**Work instruction:** After locating the line with "causal = jnp.tril(jnp.ones((t, t), dtype=bool))" in the data that follows, return it and every later line exactly, up to and including the line with "out = out.transpose(0, 2, 1, 3).reshape(b, t, h".

[Items listed in a dataset]
◇ ◇ ◇ ◇

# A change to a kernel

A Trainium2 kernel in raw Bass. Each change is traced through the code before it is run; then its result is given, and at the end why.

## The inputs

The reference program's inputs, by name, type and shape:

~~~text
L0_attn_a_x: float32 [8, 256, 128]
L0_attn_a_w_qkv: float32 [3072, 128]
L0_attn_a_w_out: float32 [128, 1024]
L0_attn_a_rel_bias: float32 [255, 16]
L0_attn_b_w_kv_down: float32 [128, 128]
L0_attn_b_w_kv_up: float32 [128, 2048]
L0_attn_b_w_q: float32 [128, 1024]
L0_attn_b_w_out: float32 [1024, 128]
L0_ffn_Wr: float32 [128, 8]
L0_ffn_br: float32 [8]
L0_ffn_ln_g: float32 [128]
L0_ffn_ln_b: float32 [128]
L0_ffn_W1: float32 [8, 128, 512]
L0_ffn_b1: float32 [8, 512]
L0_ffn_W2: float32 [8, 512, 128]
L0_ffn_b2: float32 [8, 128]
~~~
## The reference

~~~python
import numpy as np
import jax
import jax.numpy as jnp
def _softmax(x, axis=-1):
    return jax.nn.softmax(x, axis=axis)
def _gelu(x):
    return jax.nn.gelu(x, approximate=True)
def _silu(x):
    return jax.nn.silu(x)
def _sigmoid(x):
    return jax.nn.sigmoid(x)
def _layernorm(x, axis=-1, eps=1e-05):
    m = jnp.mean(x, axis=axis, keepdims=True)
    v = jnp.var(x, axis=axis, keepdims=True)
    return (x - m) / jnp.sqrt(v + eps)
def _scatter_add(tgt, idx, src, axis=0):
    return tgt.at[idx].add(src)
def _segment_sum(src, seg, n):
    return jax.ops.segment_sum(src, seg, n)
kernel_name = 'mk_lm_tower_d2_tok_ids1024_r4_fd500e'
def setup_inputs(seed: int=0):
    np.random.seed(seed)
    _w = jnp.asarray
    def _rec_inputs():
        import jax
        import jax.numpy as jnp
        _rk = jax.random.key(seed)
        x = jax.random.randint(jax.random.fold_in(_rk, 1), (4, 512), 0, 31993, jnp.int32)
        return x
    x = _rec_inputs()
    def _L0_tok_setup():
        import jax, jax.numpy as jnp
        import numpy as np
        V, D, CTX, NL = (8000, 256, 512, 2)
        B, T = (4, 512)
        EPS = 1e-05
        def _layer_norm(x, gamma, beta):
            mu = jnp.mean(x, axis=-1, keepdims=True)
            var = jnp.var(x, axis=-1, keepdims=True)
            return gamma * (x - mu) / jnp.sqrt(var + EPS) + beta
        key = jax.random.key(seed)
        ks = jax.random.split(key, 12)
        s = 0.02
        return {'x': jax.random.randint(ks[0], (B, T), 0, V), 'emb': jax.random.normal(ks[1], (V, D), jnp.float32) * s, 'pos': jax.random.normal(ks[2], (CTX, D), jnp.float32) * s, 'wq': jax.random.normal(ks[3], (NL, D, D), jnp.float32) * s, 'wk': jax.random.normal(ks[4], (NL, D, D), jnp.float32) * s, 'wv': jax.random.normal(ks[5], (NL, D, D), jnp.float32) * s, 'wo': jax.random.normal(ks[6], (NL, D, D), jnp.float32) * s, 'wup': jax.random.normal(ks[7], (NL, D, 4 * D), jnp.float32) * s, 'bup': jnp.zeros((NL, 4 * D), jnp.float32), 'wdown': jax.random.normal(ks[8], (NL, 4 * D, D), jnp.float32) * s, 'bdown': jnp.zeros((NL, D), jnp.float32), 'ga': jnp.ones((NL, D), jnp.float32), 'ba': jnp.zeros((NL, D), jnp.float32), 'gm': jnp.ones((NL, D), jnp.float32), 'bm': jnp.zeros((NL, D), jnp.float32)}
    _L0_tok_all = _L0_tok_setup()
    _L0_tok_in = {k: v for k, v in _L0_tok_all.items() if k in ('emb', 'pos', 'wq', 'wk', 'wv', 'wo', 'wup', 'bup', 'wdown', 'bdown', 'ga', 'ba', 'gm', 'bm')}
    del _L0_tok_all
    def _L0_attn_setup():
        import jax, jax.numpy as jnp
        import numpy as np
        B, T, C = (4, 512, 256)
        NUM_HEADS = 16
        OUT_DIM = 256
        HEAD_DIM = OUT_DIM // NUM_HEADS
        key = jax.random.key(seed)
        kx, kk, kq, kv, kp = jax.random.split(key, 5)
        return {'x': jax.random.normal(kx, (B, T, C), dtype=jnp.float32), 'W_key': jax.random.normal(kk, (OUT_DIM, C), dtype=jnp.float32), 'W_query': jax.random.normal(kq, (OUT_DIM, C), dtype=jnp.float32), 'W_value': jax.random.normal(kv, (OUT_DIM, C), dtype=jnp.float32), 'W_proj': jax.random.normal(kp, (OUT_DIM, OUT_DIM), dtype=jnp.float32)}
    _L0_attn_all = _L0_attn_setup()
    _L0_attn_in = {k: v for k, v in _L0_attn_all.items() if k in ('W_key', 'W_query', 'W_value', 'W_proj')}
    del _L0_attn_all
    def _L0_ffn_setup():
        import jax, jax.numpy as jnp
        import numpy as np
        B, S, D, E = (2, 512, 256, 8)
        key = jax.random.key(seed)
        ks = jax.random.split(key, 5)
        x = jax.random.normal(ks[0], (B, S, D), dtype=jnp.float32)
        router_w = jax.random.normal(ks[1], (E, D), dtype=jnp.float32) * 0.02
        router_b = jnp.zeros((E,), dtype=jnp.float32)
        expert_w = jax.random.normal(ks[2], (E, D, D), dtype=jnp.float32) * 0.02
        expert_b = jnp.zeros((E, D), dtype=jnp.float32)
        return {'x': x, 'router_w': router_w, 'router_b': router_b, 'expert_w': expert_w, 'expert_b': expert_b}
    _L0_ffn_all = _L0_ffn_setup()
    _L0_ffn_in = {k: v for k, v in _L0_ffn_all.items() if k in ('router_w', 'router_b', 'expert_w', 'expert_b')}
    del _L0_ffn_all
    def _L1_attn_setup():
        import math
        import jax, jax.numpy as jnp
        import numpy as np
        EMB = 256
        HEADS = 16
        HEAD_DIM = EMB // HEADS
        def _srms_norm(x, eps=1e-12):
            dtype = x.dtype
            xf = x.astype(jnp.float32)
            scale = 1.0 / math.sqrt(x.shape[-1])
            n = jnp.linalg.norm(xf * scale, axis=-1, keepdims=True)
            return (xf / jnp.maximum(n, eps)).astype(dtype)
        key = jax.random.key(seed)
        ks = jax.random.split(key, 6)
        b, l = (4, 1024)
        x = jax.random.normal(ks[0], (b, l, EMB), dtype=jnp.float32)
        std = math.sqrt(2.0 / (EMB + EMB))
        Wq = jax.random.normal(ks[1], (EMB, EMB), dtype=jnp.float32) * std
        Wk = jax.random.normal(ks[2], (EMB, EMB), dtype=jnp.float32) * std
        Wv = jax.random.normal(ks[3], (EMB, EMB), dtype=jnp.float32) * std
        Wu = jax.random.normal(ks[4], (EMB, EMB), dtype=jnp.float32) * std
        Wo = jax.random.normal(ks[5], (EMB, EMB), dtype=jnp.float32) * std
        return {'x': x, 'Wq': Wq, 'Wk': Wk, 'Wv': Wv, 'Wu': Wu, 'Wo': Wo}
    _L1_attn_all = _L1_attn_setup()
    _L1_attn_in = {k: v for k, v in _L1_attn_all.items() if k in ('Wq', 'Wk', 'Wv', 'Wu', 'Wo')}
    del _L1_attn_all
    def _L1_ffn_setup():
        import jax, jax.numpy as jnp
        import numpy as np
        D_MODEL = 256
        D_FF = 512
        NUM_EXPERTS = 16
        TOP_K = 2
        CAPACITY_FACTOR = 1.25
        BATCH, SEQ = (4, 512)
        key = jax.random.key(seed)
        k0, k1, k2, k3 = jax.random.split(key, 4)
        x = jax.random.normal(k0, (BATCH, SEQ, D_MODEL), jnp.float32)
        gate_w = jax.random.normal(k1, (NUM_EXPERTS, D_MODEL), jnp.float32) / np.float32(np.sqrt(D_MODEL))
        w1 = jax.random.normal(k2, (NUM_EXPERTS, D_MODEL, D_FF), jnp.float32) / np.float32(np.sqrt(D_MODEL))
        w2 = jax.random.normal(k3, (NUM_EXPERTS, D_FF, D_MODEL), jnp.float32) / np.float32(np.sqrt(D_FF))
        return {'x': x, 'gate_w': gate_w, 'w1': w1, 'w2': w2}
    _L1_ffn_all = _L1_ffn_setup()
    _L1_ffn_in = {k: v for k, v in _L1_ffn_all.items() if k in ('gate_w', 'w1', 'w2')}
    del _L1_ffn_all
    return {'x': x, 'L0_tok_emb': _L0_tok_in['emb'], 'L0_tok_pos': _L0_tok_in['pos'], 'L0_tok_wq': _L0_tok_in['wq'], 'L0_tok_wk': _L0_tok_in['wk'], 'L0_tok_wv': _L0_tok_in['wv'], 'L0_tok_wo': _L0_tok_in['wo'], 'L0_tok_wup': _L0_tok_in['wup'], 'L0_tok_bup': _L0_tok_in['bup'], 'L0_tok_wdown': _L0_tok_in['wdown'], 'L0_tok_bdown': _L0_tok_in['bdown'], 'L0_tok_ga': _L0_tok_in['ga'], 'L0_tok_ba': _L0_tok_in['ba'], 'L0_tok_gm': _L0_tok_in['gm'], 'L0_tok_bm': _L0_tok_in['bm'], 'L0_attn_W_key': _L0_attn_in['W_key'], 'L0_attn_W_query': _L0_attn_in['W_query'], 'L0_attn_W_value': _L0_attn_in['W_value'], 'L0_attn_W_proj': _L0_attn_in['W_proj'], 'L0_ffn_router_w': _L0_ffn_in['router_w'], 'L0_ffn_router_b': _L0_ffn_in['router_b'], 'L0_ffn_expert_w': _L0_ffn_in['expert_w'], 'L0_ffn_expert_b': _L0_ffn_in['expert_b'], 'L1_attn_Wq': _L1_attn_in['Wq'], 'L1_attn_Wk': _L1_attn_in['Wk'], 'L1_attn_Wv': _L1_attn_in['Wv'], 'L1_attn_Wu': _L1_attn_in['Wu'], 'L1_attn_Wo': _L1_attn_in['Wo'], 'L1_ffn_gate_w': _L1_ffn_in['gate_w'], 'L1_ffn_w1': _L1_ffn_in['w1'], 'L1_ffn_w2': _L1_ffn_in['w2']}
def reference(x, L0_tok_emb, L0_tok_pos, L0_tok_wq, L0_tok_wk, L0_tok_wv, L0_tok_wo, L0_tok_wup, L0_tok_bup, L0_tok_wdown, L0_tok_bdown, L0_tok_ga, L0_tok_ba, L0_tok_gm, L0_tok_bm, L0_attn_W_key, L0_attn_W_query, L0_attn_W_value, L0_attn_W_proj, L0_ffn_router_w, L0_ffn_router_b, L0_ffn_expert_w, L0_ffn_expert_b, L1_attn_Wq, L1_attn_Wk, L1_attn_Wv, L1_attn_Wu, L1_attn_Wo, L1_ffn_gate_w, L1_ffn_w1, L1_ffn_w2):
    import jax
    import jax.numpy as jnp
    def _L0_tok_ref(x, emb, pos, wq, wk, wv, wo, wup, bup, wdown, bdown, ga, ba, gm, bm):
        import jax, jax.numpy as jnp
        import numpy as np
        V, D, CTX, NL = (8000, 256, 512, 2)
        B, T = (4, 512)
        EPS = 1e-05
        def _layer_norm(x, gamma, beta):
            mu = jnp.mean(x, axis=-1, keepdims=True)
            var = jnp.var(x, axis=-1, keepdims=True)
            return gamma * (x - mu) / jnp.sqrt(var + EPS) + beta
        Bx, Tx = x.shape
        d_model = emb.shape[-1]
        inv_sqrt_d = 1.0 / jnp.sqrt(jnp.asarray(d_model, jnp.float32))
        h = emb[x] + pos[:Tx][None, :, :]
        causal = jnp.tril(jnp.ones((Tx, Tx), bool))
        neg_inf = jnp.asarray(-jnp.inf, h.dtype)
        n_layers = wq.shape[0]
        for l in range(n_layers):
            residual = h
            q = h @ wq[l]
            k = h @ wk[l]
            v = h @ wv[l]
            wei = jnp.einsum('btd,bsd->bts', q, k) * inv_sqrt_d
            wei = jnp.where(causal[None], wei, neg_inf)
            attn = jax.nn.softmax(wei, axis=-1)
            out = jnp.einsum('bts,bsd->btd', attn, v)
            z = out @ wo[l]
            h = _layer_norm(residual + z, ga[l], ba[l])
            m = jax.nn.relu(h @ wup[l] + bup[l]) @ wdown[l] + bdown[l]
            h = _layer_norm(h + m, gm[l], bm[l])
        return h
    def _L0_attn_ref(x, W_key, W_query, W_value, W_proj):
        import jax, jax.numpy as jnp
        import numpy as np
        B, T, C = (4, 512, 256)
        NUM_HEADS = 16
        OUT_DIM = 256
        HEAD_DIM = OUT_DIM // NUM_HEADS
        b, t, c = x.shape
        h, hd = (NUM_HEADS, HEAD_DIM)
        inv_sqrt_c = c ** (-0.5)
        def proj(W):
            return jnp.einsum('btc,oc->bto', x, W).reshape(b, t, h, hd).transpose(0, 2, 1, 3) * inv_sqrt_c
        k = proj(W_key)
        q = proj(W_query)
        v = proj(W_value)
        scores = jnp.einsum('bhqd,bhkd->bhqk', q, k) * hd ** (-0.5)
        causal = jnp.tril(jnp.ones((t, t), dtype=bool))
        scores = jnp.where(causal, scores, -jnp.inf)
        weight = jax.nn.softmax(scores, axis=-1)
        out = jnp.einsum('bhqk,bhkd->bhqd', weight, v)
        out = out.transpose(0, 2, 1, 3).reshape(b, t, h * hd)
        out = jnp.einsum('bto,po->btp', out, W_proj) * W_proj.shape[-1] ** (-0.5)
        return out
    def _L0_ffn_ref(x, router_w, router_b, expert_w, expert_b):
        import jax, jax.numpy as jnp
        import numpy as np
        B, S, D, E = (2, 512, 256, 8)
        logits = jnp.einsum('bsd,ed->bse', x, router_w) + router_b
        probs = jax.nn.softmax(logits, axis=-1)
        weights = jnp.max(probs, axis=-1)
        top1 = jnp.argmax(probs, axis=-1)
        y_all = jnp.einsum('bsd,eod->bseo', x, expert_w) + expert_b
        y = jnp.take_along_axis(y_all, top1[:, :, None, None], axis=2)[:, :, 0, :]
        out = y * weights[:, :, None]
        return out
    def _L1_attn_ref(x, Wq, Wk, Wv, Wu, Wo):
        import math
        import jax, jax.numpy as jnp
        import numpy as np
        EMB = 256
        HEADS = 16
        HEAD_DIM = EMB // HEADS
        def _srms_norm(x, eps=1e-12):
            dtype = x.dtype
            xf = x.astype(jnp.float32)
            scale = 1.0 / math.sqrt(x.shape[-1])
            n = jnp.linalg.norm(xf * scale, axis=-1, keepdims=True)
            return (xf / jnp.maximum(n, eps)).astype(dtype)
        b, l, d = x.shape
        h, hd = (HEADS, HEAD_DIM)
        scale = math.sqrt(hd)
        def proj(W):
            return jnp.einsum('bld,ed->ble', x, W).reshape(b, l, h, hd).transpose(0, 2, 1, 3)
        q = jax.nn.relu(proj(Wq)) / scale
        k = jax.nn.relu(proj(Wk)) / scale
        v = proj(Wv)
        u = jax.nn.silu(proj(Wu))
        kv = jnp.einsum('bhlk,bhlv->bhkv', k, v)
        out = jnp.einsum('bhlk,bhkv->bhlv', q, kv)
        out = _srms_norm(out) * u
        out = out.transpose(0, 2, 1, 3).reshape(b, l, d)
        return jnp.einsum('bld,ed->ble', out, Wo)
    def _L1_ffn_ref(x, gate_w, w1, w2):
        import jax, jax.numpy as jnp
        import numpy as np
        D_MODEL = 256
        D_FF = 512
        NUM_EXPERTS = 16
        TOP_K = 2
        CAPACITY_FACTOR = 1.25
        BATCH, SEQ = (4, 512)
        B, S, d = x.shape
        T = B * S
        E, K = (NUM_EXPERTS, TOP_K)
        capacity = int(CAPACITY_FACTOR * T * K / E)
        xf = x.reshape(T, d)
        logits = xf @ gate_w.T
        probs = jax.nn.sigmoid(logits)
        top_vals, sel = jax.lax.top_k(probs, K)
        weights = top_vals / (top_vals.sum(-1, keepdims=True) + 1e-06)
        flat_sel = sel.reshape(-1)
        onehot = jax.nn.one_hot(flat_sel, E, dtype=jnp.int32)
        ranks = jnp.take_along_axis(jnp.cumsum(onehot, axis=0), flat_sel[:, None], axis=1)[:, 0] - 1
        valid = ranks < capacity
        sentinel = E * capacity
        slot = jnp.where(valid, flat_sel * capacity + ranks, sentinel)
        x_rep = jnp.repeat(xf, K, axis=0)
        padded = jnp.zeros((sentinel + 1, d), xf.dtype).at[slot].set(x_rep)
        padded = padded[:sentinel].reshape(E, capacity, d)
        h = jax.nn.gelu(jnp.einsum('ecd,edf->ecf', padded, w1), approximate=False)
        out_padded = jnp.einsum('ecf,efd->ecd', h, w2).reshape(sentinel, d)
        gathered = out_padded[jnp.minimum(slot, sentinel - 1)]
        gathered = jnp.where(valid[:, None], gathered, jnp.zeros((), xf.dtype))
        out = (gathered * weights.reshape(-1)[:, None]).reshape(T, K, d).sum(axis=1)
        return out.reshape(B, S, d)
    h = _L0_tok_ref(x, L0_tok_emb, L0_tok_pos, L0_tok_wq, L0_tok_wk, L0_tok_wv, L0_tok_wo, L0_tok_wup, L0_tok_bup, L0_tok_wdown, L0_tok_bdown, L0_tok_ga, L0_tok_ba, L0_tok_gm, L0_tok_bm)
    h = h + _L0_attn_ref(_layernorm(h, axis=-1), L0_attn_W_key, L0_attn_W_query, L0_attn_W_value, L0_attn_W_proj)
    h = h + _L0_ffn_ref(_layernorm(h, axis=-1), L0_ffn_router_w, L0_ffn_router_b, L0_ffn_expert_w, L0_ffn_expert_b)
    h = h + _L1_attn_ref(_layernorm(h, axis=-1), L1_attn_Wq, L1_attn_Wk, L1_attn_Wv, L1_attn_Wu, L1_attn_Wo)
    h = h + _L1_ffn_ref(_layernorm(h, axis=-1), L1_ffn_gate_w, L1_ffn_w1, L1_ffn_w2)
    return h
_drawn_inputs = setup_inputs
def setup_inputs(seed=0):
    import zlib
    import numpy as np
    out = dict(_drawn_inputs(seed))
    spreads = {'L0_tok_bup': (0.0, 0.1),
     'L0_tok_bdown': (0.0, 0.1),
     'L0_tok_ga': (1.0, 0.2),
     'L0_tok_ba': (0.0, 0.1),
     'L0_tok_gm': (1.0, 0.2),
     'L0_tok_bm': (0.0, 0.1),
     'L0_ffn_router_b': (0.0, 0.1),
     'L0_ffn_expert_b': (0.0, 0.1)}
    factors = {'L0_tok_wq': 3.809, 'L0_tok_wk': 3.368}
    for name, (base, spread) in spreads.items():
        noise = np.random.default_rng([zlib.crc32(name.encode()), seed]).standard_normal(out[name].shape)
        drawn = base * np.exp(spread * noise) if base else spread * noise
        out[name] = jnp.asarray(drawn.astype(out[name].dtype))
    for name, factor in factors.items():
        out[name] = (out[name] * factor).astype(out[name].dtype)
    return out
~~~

◇ ◇ ◇ ◇

**Response to this task:**
        causal = jnp.tril(jnp.ones((t, t), dtype=bool))
        scores = jnp.where(causal, scores, -jnp.inf)
        weight = jax.nn.softmax(scores, axis=-1)
        out = jnp.einsum('bhqk,bhkd->bhqd', weight, v)
        out = out.transpose(0, 2, 1, 3).reshape(b, t, h * hd)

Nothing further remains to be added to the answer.